• Raw data:
---*---
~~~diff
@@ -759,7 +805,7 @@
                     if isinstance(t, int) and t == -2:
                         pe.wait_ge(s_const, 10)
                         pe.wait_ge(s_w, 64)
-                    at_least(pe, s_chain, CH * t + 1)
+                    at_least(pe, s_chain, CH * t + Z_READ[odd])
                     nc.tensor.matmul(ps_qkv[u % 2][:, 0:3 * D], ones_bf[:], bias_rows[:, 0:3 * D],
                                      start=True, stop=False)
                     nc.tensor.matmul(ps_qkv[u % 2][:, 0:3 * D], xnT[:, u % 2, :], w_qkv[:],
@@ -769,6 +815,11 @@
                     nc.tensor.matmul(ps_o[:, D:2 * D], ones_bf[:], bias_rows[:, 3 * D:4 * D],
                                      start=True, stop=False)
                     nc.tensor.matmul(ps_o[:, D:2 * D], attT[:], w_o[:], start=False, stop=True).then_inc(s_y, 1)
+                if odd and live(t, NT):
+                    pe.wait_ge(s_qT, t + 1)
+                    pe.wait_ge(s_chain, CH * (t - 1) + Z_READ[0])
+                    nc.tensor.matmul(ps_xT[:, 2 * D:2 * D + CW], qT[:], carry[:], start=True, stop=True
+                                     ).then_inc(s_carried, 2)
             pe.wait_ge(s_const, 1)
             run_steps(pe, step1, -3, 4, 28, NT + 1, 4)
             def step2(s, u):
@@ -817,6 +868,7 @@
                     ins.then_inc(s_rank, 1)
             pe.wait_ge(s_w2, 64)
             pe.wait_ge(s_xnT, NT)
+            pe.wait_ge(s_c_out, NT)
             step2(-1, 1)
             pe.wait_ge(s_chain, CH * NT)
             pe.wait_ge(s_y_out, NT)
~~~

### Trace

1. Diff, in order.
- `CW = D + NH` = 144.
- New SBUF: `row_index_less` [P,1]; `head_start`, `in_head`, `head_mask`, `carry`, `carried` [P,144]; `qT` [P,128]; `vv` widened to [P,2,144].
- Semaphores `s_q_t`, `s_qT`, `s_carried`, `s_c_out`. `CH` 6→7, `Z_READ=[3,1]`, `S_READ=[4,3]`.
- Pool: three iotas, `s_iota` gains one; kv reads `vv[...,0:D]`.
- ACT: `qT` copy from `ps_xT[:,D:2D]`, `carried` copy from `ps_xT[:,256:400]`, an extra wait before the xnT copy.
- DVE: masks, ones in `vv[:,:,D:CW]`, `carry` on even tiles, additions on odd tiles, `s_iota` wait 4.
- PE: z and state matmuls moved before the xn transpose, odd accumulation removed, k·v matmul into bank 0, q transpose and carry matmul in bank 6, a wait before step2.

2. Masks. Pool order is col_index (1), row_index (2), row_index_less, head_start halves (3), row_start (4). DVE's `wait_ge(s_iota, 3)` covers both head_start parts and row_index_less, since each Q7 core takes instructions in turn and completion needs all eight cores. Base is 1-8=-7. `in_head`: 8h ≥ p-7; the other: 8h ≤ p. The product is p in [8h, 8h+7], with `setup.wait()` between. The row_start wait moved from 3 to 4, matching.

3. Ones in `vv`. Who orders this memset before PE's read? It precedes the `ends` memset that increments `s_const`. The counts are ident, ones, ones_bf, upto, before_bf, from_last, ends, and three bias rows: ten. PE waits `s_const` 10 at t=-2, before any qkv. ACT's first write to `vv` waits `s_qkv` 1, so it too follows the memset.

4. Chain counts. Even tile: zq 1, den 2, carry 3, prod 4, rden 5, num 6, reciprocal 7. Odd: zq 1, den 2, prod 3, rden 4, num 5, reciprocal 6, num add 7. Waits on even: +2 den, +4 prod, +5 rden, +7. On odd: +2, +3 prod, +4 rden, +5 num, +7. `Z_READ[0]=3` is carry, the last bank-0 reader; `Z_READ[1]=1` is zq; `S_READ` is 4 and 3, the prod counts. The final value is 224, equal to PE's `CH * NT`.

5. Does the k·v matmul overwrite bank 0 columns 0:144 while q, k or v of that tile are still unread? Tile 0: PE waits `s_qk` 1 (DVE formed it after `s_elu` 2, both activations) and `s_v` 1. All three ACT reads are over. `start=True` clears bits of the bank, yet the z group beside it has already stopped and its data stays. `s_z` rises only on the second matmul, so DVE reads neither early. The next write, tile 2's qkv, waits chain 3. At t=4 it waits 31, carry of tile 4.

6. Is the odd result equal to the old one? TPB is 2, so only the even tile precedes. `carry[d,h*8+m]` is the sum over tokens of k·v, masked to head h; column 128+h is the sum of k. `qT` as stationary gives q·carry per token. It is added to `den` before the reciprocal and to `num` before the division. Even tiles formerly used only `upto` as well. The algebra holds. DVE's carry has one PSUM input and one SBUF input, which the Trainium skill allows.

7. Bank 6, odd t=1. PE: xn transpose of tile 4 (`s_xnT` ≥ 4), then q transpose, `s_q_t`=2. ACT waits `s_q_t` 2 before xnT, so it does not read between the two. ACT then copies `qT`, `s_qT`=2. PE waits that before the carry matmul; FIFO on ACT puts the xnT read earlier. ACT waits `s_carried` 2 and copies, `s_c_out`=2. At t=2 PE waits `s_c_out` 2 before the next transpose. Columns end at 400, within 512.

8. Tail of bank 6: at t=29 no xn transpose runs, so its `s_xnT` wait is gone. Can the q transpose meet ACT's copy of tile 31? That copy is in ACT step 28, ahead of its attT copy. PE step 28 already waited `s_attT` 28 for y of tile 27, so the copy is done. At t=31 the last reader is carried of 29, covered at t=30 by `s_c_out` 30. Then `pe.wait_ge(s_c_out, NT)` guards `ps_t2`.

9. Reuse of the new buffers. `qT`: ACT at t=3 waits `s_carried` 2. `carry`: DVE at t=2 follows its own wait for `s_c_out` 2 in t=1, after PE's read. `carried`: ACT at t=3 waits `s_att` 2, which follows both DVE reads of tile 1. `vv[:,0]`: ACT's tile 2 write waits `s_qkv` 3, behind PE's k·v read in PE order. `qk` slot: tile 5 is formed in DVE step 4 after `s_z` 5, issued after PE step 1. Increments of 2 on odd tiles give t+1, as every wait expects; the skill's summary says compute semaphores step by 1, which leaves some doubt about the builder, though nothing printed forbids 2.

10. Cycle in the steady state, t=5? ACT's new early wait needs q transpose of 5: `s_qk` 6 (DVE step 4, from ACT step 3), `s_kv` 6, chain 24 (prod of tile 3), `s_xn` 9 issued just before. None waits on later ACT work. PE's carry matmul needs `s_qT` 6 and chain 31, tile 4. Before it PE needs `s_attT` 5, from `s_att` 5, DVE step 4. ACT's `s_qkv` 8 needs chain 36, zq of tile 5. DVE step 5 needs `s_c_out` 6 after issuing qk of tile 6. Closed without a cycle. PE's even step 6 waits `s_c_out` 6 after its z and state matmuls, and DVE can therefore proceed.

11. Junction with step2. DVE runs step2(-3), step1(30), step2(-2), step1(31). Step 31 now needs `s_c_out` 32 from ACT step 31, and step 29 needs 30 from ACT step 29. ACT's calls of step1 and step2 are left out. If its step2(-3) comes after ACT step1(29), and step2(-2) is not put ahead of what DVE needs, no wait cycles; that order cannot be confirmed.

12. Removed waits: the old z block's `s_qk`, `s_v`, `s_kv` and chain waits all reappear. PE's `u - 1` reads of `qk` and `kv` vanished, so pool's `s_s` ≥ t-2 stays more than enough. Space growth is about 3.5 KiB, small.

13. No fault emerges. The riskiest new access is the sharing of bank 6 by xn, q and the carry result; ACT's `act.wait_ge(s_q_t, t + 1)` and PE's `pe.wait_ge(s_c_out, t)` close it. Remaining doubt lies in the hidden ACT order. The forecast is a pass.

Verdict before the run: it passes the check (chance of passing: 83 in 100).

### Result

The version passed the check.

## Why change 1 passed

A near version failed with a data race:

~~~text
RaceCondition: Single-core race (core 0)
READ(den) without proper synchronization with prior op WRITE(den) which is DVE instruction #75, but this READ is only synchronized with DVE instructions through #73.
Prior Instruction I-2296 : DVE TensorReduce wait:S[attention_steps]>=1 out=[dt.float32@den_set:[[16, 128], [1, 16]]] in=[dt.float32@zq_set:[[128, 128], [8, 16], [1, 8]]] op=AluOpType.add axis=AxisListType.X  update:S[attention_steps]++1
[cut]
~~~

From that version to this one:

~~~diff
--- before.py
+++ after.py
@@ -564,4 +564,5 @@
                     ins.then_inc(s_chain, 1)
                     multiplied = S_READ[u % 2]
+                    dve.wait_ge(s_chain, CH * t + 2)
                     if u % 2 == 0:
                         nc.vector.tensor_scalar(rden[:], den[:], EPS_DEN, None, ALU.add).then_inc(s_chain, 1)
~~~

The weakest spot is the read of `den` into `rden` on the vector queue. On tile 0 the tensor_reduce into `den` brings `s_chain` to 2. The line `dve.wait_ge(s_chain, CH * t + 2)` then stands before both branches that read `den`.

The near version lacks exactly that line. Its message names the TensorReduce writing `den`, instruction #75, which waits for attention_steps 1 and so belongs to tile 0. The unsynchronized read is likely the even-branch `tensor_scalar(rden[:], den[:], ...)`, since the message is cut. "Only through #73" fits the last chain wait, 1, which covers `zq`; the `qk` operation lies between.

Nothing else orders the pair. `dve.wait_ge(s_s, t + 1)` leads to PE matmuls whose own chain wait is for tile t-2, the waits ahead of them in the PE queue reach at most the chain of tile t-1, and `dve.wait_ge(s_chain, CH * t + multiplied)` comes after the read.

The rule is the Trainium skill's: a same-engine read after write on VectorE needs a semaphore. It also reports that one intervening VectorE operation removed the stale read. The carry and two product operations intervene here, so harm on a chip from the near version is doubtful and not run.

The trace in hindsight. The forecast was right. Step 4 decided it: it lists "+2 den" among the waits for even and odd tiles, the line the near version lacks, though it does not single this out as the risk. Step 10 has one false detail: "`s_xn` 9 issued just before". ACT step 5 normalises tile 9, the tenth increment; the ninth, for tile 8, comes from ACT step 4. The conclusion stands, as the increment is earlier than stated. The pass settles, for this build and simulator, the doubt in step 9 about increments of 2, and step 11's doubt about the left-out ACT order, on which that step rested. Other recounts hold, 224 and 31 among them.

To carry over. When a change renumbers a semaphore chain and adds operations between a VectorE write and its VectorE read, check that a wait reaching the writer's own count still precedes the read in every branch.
---*---
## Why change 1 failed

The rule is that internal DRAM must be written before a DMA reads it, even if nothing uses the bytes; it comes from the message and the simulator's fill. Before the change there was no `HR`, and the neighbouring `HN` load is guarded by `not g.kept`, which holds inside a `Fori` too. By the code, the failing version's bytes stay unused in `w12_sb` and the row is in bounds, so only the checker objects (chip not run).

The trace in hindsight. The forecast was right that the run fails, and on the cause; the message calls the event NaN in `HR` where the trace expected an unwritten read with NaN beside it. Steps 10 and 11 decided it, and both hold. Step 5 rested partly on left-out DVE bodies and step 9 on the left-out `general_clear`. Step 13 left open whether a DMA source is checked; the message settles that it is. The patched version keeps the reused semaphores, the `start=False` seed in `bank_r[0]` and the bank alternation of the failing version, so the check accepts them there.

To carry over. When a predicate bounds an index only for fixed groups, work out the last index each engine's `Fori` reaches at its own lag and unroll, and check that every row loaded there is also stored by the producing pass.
---*---
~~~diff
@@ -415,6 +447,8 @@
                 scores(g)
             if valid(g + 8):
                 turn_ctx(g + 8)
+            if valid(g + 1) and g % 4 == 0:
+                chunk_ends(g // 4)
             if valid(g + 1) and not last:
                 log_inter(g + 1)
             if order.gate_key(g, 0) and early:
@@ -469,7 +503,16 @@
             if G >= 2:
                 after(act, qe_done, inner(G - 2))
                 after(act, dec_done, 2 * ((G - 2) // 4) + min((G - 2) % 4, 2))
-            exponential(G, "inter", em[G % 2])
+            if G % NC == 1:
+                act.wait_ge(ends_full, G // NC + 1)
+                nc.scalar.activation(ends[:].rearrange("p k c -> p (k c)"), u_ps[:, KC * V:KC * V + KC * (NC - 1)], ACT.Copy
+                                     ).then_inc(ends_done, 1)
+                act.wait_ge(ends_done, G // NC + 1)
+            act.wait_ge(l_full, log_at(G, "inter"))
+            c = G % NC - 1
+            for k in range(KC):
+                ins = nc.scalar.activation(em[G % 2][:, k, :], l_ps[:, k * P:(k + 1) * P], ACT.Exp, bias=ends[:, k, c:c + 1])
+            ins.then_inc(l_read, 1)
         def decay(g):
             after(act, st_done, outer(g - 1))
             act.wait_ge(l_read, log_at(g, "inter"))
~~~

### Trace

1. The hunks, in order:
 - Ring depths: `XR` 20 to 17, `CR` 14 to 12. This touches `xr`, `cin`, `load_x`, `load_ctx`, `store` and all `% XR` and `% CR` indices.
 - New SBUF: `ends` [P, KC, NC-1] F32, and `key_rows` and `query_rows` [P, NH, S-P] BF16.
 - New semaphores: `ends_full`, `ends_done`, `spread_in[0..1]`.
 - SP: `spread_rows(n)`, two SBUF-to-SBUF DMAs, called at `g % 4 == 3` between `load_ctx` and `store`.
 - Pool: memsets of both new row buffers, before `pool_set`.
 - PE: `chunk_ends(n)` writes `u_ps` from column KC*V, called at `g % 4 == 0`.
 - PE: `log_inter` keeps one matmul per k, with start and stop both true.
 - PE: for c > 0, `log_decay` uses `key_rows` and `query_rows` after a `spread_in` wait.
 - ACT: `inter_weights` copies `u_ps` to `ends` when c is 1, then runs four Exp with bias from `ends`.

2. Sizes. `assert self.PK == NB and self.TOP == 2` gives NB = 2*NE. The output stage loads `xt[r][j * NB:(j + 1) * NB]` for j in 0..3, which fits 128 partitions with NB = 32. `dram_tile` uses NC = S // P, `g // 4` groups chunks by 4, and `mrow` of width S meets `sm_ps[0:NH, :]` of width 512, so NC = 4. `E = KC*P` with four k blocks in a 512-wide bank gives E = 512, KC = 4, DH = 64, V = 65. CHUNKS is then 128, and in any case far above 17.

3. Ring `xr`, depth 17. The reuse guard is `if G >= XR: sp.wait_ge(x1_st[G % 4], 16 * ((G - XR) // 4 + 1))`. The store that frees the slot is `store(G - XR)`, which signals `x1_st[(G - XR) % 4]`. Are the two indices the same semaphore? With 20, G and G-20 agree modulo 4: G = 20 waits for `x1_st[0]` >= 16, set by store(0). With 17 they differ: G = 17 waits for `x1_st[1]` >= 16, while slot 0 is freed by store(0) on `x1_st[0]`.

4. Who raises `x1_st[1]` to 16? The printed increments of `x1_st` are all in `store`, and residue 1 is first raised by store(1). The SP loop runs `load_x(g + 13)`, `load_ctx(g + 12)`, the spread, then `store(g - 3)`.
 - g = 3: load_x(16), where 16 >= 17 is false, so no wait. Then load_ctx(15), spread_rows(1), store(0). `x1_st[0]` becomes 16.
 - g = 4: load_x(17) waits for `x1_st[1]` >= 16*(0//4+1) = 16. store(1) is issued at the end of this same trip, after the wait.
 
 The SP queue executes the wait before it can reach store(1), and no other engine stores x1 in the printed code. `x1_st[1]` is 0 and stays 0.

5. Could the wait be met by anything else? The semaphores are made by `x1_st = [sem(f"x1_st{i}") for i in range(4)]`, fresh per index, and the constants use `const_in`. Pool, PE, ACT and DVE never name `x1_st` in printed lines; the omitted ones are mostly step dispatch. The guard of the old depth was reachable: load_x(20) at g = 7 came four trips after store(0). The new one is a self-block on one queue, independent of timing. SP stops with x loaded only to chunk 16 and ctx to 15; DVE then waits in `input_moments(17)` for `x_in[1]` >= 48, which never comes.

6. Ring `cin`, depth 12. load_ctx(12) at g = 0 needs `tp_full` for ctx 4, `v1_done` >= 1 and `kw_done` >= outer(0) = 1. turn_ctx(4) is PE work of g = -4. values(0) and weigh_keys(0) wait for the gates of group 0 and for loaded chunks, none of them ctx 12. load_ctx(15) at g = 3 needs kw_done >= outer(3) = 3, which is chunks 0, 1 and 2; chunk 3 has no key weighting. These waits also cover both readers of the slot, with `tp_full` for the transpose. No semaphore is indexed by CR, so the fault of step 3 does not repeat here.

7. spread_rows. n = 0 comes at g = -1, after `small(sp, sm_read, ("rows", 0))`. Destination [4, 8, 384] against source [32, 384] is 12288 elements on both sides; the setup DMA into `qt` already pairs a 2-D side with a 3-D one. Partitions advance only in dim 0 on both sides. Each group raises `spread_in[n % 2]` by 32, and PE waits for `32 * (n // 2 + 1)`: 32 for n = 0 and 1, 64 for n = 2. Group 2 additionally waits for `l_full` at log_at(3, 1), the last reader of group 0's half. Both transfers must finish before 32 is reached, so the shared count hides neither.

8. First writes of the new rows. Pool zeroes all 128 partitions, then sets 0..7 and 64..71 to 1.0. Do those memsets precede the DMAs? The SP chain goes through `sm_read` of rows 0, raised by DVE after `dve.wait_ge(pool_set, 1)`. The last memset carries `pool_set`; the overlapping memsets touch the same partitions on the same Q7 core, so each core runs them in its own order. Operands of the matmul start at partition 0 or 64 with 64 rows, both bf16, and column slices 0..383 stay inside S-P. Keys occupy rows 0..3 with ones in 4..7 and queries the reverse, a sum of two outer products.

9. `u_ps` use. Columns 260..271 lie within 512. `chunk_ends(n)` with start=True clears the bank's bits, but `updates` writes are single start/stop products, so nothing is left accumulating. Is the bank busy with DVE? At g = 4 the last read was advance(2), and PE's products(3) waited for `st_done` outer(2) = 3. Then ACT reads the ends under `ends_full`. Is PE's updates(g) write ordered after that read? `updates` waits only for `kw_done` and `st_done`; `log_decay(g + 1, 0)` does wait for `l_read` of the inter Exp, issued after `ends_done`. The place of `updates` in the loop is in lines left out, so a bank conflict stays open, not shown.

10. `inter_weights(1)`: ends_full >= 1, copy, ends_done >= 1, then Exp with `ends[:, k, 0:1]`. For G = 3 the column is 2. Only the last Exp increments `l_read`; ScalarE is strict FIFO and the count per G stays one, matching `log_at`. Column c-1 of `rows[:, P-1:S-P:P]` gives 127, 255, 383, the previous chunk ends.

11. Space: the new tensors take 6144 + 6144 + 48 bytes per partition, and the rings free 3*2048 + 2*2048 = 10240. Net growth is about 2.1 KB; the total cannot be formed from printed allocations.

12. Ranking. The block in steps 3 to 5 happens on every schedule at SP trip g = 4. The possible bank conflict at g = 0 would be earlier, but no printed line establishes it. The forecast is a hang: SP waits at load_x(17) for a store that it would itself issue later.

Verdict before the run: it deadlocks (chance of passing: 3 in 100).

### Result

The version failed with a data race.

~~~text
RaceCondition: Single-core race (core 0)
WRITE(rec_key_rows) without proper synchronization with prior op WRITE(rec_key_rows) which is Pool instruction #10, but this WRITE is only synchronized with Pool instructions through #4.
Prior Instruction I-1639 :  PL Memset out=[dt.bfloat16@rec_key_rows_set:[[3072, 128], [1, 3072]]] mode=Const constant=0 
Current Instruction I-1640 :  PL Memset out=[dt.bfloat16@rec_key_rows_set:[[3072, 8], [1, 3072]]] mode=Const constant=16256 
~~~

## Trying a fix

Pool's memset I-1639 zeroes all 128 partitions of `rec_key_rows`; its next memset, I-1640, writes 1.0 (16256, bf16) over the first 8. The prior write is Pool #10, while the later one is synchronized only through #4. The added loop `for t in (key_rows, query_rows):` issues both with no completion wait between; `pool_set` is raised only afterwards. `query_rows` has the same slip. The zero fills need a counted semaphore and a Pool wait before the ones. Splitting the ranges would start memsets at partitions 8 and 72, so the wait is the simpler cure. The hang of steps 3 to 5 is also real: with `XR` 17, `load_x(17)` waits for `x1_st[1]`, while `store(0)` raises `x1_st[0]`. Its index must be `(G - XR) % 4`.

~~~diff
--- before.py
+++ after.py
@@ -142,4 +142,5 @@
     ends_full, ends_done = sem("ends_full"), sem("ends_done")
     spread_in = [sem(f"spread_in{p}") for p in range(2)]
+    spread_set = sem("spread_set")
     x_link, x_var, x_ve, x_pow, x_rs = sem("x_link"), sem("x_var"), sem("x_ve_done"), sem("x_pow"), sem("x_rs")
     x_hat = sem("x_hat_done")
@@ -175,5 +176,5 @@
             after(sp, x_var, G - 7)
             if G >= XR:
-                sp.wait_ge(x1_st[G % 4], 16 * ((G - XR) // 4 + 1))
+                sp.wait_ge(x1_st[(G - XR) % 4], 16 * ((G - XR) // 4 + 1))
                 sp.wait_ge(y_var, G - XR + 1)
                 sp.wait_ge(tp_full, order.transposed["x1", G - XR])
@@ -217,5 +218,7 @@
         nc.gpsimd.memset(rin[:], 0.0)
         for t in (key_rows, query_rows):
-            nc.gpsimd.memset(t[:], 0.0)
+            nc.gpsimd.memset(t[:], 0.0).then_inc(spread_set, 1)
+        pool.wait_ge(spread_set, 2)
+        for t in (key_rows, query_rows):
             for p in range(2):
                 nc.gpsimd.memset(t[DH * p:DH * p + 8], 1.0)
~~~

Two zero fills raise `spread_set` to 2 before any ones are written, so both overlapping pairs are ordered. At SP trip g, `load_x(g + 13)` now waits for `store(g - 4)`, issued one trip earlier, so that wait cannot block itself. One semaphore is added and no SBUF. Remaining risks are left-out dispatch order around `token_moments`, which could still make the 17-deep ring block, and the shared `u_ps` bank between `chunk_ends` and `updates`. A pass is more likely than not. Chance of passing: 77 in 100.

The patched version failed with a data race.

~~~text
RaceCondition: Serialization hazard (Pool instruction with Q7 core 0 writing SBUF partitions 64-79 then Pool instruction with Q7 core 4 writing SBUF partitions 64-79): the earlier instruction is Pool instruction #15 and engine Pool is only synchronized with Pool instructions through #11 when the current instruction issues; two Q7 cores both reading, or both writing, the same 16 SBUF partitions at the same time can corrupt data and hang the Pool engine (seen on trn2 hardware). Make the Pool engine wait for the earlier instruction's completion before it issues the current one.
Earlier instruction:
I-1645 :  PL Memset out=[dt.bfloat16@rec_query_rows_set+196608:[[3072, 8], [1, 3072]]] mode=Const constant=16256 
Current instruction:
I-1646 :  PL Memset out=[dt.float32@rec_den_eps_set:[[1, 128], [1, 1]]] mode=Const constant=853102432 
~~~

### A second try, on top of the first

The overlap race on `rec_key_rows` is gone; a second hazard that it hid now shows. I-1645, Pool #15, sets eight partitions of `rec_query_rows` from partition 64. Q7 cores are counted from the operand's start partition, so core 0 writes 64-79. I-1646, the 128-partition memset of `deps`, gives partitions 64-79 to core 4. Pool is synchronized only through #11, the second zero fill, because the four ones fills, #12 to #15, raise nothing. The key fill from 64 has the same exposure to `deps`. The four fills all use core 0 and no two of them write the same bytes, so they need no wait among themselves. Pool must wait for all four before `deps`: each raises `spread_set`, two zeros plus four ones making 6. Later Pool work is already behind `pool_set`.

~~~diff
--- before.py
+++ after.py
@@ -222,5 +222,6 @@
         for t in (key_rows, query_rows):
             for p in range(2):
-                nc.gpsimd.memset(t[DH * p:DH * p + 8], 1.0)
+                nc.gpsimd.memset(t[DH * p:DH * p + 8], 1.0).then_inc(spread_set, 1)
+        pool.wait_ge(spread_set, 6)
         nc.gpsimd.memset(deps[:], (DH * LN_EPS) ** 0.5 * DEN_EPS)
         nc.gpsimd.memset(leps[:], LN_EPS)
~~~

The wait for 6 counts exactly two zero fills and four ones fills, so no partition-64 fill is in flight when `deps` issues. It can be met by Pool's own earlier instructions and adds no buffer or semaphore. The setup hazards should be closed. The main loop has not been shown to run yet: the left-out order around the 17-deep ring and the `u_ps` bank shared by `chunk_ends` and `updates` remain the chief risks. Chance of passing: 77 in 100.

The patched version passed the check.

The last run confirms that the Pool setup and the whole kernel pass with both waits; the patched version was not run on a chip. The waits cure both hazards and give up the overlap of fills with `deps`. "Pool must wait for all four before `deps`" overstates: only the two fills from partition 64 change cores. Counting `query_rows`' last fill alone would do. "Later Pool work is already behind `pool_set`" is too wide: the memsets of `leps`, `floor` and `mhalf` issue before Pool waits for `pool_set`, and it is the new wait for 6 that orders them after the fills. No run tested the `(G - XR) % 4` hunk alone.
---*---
• Directions: Where a line of the material holds the word "growth", copy that line.

• Solution to this exercise:
12. Removed waits: the old z block's `s_qk`, `s_v`, `s_kv` and chain waits all reappear. PE's `u - 1` reads of `qk` and `kv` vanished, so pool's `s_s` ≥ t-2 stays more than enough. Space growth is about 3.5 KiB, small.
11. Space: the new tensors take 6144 + 6144 + 48 bytes per partition, and the rings free 3*2048 + 2*2048 = 10240. Net growth is about 2.1 KB; the total cannot be formed from printed allocations.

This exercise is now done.